## WORK INSTRUCTION
Output the data below line for line, exactly, up to and including the line where "dve.wait_ge(t_mm, b - 1)" appears.

## EXTRACTED DATA
————————
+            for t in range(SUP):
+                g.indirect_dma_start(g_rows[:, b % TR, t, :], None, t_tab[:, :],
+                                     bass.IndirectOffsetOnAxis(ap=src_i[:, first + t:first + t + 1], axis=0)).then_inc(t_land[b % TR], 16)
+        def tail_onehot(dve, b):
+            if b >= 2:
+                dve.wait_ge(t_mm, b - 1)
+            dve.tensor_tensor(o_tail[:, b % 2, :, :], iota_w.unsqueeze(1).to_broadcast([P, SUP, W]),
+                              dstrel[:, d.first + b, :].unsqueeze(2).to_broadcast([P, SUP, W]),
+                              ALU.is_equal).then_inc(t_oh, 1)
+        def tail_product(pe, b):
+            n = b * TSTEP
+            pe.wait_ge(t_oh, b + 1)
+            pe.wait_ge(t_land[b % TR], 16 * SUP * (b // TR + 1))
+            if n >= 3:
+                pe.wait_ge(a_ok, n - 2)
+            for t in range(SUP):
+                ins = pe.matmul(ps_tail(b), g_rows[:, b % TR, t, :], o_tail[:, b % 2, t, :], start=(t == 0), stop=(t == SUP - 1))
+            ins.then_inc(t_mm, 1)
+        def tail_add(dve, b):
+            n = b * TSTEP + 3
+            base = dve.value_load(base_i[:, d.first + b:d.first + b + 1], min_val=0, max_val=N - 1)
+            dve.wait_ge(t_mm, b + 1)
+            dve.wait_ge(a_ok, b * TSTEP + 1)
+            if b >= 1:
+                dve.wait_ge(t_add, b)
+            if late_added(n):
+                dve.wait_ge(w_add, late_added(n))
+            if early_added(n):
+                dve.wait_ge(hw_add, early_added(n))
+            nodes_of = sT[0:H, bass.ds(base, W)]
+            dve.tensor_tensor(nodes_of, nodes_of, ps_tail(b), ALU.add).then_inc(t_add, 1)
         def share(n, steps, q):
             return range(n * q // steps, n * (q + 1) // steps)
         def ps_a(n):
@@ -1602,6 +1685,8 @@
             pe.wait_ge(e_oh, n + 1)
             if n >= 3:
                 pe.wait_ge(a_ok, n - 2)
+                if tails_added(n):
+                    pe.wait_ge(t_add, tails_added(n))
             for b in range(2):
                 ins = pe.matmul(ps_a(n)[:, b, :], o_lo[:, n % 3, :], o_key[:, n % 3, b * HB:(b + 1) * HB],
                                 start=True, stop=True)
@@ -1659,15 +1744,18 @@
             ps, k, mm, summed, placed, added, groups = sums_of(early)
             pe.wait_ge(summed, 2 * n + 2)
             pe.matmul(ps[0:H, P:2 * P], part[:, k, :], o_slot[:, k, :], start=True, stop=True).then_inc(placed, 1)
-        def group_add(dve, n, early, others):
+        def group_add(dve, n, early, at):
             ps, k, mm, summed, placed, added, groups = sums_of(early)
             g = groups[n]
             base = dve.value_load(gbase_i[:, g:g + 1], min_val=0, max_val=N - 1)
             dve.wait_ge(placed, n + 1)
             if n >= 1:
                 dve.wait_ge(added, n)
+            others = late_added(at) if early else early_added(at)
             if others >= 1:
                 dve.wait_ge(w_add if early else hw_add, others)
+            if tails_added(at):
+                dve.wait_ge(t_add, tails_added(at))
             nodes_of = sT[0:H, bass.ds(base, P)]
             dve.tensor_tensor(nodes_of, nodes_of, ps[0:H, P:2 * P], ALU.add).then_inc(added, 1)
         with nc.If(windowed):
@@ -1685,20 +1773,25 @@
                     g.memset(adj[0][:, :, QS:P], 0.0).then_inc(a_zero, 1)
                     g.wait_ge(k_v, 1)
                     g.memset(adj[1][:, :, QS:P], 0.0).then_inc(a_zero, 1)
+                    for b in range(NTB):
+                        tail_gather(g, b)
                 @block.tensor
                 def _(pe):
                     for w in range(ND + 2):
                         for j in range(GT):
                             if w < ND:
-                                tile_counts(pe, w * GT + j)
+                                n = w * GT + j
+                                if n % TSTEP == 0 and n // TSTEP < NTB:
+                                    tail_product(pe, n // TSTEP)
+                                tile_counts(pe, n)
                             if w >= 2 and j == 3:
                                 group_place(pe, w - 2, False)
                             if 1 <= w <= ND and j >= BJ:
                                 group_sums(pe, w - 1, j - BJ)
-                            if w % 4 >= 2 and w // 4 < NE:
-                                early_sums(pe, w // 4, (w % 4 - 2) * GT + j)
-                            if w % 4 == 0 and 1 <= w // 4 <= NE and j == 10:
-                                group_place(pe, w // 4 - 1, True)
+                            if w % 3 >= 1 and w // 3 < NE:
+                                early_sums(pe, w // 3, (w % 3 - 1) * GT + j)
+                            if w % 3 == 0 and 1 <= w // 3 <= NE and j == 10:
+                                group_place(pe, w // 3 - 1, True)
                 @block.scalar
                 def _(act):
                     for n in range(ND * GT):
————————
## OUTPUT FOR THIS EXERCISE
+            for t in range(SUP):
+                g.indirect_dma_start(g_rows[:, b % TR, t, :], None, t_tab[:, :],
+                                     bass.IndirectOffsetOnAxis(ap=src_i[:, first + t:first + t + 1], axis=0)).then_inc(t_land[b % TR], 16)
+        def tail_onehot(dve, b):
+            if b >= 2:
+                dve.wait_ge(t_mm, b - 1)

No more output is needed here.